Using the entries below, copy out all lines where "activation" is found.

▶ _Task data_
★ ★ ★ ★ ★

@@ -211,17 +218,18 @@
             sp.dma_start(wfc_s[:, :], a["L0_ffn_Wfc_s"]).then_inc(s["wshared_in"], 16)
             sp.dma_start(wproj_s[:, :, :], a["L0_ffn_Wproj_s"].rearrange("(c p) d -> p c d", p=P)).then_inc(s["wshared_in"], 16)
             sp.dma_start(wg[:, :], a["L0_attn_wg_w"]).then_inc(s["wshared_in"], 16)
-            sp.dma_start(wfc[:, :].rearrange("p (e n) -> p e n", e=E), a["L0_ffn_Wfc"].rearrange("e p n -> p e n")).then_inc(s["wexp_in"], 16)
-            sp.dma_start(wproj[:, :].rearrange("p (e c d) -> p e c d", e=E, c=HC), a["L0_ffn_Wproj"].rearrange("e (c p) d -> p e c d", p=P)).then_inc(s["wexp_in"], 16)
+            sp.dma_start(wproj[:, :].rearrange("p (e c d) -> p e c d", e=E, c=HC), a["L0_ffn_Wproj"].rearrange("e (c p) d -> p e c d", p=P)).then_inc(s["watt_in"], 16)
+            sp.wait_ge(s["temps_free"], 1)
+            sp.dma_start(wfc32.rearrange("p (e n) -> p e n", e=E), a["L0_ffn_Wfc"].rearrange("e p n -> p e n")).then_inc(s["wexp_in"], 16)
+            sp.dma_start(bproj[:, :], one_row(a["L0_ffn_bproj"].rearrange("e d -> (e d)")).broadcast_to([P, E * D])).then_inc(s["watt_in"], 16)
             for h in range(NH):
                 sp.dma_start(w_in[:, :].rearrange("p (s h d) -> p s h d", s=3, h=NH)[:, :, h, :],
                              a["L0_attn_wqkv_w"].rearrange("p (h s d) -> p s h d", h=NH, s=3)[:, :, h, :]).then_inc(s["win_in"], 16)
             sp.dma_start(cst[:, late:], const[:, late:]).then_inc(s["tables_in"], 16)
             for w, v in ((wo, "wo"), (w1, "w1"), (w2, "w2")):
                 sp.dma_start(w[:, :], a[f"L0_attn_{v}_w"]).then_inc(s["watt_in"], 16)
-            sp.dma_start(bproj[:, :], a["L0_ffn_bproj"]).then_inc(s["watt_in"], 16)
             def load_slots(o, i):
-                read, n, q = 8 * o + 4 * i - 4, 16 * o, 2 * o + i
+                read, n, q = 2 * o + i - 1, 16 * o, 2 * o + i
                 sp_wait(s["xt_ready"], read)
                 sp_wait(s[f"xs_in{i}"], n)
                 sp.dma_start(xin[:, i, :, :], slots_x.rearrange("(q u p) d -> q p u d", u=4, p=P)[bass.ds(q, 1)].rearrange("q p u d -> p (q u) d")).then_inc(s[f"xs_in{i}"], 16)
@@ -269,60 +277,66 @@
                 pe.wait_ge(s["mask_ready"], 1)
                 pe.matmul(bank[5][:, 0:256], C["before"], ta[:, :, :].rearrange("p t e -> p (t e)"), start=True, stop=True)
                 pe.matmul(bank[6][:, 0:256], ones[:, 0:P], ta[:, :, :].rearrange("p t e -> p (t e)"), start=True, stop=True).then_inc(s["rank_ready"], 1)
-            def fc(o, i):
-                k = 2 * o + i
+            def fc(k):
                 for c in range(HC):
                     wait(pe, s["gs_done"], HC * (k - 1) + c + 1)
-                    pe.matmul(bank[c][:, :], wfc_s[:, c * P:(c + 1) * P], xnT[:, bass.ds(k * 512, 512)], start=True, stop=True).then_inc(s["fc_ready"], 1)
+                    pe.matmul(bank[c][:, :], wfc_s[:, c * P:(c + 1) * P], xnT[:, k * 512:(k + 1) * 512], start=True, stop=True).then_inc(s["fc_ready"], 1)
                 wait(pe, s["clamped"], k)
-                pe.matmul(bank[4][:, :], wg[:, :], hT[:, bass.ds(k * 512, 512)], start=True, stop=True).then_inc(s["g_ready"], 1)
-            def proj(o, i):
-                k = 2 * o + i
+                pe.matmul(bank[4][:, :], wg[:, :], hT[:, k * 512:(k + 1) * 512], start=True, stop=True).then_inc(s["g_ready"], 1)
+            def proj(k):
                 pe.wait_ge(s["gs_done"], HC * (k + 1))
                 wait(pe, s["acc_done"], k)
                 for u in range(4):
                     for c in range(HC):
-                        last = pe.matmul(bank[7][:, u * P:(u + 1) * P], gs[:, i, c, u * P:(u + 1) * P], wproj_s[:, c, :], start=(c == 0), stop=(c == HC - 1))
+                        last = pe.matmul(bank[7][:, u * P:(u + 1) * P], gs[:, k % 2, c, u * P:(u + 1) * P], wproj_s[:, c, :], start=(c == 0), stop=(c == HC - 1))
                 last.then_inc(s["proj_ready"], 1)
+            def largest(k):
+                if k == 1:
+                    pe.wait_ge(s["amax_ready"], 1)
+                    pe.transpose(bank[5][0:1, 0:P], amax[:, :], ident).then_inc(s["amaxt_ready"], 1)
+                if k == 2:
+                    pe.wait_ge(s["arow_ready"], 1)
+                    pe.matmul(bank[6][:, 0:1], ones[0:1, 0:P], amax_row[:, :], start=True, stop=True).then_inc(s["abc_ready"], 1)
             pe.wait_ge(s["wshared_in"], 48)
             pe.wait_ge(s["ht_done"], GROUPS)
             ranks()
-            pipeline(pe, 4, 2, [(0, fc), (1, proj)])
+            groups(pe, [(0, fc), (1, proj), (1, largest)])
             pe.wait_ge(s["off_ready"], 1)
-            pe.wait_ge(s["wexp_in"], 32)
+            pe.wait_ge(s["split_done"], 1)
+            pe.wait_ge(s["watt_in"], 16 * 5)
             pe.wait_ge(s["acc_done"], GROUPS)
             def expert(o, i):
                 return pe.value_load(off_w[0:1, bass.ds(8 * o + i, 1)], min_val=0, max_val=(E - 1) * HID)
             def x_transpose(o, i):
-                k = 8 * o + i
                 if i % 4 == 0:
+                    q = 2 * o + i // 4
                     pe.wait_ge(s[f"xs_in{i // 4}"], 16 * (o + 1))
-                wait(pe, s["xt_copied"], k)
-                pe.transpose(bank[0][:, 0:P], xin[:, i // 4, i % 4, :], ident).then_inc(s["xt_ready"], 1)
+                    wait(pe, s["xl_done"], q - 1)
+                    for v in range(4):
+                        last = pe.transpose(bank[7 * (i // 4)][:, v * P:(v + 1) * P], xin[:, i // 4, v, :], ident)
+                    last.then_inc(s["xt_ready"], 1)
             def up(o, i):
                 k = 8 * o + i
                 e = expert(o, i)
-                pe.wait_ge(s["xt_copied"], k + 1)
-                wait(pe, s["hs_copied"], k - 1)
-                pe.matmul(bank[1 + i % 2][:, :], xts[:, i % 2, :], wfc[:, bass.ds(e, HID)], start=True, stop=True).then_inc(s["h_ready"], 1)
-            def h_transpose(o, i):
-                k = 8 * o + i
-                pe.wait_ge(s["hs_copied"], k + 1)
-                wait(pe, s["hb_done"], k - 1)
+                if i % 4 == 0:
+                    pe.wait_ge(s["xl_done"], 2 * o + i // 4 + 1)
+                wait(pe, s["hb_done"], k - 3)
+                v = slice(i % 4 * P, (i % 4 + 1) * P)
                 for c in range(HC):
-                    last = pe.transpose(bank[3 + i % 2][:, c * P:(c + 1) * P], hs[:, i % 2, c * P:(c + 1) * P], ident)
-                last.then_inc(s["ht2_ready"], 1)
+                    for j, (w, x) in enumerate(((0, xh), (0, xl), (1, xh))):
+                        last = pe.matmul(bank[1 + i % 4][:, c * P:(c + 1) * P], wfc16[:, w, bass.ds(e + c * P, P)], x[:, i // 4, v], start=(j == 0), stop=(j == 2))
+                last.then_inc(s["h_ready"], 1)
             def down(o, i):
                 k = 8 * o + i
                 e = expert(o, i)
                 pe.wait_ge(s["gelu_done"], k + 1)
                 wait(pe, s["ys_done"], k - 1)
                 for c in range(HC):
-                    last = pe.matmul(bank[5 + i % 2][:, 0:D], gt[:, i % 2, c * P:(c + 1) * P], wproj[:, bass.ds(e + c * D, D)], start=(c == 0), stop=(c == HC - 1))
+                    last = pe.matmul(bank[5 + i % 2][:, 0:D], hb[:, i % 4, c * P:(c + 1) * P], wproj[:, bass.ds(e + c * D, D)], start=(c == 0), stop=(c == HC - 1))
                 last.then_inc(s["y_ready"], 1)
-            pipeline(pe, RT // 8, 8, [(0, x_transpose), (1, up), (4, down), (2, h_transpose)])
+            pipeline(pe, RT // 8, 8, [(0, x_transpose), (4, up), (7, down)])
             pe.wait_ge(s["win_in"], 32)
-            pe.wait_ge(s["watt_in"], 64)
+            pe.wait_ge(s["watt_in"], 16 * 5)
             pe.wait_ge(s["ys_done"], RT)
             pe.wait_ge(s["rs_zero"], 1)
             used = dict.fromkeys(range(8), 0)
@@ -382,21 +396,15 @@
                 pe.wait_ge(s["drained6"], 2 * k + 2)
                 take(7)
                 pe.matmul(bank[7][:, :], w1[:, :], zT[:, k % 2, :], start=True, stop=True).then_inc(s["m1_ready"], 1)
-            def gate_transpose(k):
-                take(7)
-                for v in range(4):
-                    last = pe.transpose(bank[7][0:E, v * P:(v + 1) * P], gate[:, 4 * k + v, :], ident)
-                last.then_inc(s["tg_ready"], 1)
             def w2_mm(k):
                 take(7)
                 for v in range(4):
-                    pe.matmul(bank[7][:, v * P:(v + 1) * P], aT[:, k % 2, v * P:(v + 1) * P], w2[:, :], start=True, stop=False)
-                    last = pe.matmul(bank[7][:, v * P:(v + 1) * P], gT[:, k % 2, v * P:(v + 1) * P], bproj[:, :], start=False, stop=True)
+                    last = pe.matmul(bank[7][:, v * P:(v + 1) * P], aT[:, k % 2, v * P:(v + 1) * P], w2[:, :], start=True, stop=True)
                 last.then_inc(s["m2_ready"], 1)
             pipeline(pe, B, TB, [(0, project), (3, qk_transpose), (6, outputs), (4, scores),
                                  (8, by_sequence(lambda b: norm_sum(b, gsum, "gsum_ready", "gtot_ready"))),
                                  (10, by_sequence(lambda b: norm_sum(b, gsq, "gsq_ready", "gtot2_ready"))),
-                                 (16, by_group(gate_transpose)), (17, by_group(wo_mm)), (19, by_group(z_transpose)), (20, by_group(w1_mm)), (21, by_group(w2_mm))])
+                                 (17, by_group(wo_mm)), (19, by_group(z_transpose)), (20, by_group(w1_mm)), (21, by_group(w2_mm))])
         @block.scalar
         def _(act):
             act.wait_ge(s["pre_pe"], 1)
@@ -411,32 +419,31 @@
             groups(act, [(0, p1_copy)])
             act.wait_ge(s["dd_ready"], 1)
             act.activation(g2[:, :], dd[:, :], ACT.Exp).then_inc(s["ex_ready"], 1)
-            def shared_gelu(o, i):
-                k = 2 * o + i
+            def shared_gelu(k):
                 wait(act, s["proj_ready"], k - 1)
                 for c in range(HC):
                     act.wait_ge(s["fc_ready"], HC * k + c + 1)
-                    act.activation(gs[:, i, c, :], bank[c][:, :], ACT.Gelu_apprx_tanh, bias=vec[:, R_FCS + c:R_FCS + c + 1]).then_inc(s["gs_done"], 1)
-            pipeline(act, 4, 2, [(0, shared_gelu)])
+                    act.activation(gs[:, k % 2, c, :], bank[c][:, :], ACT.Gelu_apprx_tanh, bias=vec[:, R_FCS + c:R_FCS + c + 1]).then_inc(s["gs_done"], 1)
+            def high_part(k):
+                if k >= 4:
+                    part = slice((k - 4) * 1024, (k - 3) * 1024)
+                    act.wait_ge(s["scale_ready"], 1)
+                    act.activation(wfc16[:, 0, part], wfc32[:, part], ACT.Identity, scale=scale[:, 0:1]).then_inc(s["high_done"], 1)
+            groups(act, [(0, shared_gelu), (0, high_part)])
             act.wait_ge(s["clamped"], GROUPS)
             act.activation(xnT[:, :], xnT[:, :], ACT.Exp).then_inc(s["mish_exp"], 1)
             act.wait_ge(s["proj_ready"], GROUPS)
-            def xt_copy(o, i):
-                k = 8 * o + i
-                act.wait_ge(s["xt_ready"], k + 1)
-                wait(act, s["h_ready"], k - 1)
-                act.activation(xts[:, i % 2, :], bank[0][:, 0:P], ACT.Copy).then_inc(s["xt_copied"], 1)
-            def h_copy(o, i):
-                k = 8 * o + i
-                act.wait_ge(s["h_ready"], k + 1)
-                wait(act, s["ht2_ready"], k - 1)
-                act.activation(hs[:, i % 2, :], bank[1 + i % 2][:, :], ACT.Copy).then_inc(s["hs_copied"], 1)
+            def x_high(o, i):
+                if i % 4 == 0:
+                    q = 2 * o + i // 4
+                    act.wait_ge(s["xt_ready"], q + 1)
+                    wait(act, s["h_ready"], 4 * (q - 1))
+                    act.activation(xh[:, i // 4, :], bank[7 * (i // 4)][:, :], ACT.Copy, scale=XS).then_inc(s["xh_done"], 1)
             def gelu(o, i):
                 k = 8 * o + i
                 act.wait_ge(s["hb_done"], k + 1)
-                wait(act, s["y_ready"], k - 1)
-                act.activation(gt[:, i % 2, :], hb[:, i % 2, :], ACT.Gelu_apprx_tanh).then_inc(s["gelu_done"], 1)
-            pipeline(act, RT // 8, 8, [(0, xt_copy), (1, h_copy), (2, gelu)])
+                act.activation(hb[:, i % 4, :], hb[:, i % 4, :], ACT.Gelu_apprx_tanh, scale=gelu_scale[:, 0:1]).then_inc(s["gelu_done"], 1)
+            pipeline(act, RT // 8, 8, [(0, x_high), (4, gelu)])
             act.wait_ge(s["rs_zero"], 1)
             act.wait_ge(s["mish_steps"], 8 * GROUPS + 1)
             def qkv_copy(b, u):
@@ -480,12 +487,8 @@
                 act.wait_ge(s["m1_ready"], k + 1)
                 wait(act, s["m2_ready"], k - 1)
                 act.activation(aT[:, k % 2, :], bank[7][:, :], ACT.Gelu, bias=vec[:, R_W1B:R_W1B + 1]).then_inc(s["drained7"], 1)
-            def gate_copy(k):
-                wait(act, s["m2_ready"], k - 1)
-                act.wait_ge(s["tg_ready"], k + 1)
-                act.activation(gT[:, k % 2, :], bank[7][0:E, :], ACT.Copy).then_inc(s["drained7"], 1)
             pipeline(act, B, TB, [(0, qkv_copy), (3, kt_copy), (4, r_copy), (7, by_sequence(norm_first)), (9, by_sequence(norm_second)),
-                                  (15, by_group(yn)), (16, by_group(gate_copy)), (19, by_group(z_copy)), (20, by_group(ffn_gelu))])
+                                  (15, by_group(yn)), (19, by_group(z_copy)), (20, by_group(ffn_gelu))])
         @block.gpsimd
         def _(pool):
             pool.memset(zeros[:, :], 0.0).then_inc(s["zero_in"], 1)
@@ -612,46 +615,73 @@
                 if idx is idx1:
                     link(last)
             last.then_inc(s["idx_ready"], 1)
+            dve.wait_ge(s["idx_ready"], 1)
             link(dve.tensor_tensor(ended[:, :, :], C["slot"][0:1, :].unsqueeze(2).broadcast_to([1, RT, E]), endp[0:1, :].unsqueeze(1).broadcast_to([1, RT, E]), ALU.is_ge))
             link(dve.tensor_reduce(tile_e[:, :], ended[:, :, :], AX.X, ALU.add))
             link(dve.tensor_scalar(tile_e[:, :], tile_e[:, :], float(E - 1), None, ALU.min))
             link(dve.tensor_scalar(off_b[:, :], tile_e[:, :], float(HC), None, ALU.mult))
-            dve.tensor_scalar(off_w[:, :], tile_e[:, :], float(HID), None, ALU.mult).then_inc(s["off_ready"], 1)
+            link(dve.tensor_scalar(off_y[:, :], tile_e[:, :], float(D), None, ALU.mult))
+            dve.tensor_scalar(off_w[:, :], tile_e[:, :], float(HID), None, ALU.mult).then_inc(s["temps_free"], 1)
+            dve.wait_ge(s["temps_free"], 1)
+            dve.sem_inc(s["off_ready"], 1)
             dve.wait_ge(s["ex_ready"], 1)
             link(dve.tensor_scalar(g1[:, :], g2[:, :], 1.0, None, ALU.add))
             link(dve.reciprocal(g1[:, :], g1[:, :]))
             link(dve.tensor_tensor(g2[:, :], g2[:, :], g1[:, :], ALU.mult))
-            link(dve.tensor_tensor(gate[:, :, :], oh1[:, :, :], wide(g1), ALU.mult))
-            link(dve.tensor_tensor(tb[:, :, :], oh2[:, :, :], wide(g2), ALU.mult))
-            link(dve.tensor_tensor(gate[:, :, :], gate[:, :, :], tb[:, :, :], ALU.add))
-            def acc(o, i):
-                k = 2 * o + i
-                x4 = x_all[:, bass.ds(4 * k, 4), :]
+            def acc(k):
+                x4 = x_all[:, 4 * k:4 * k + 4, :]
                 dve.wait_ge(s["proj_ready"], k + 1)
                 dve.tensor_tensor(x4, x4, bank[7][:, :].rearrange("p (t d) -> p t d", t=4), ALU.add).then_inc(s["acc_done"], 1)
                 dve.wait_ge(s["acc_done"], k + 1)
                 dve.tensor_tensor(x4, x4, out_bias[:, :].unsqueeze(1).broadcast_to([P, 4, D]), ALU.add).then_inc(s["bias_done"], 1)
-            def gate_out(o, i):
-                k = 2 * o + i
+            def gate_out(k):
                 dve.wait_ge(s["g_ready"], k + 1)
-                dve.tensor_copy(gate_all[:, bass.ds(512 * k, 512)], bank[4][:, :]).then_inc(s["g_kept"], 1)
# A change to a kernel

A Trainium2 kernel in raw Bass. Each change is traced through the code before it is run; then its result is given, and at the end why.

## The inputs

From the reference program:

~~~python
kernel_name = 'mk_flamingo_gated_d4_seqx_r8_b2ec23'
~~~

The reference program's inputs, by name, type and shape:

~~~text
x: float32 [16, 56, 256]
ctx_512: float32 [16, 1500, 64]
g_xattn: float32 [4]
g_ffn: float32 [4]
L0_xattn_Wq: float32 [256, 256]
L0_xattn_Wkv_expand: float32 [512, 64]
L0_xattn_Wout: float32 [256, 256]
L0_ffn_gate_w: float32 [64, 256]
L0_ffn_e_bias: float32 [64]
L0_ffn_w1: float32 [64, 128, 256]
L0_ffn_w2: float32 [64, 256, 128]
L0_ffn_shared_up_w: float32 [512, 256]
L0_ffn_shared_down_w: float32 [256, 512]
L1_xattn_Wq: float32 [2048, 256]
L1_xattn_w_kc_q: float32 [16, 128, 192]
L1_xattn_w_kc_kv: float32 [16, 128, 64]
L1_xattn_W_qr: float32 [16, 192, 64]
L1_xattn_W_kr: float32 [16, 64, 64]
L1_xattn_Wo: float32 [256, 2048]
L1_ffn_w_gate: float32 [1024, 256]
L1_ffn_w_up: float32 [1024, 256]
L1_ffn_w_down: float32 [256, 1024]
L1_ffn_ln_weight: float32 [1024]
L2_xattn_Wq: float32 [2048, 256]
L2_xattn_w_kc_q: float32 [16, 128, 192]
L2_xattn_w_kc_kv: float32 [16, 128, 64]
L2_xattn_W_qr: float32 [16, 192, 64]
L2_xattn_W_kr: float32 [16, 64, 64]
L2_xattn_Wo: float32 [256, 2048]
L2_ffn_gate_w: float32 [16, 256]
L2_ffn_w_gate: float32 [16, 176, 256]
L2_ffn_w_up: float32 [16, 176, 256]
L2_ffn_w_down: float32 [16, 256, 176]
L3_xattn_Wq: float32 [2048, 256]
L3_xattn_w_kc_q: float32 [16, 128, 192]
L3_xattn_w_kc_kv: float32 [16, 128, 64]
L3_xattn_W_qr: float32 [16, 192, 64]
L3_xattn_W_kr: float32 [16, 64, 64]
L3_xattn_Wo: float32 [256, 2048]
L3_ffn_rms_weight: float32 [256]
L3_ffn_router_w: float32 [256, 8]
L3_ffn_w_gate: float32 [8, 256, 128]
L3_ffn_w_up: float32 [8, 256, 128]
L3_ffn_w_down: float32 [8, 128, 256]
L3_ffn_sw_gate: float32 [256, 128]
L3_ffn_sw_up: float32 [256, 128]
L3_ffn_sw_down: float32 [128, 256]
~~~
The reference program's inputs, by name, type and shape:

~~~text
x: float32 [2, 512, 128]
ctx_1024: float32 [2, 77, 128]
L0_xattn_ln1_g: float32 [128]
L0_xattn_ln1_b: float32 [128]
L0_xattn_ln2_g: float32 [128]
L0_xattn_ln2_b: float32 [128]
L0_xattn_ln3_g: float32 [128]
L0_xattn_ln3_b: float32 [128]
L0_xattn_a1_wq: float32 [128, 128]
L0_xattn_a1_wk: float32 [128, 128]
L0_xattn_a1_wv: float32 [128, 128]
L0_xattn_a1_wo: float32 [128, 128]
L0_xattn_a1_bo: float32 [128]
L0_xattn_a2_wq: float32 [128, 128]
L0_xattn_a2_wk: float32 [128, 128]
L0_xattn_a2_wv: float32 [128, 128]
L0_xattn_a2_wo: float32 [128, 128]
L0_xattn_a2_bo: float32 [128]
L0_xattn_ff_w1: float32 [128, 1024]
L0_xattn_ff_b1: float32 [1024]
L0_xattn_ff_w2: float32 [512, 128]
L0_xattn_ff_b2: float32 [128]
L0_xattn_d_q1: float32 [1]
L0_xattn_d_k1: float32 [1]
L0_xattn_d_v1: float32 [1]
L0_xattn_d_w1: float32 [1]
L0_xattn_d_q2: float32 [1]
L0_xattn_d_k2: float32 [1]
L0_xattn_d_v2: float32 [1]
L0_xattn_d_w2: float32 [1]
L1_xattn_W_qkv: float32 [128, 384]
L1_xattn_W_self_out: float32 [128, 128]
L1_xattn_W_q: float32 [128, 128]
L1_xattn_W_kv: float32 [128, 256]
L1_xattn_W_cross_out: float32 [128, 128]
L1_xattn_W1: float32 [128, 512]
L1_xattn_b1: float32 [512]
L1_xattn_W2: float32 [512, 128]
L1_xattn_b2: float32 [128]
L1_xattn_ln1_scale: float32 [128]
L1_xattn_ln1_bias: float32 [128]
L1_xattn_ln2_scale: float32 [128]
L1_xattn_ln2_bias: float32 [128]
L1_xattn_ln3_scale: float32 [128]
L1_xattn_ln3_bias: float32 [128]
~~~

★ ★ ★ ★ ★

▶ _Response to this task_
             act.activation(g2[:, :], dd[:, :], ACT.Exp).then_inc(s["ex_ready"], 1)
-                    act.activation(gs[:, i, c, :], bank[c][:, :], ACT.Gelu_apprx_tanh, bias=vec[:, R_FCS + c:R_FCS + c + 1]).then_inc(s["gs_done"], 1)
+                    act.activation(gs[:, k % 2, c, :], bank[c][:, :], ACT.Gelu_apprx_tanh, bias=vec[:, R_FCS + c:R_FCS + c + 1]).then_inc(s["gs_done"], 1)
+                    act.activation(wfc16[:, 0, part], wfc32[:, part], ACT.Identity, scale=scale[:, 0:1]).then_inc(s["high_done"], 1)
             act.activation(xnT[:, :], xnT[:, :], ACT.Exp).then_inc(s["mish_exp"], 1)
-                act.activation(xts[:, i % 2, :], bank[0][:, 0:P], ACT.Copy).then_inc(s["xt_copied"], 1)
-                act.activation(hs[:, i % 2, :], bank[1 + i % 2][:, :], ACT.Copy).then_inc(s["hs_copied"], 1)
+                    act.activation(xh[:, i // 4, :], bank[7 * (i // 4)][:, :], ACT.Copy, scale=XS).then_inc(s["xh_done"], 1)
-                act.activation(gt[:, i % 2, :], hb[:, i % 2, :], ACT.Gelu_apprx_tanh).then_inc(s["gelu_done"], 1)
+                act.activation(hb[:, i % 4, :], hb[:, i % 4, :], ACT.Gelu_apprx_tanh, scale=gelu_scale[:, 0:1]).then_inc(s["gelu_done"], 1)
                 act.activation(aT[:, k % 2, :], bank[7][:, :], ACT.Gelu, bias=vec[:, R_W1B:R_W1B + 1]).then_inc(s["drained7"], 1)
-                act.activation(gT[:, k % 2, :], bank[7][0:E, :], ACT.Copy).then_inc(s["drained7"], 1)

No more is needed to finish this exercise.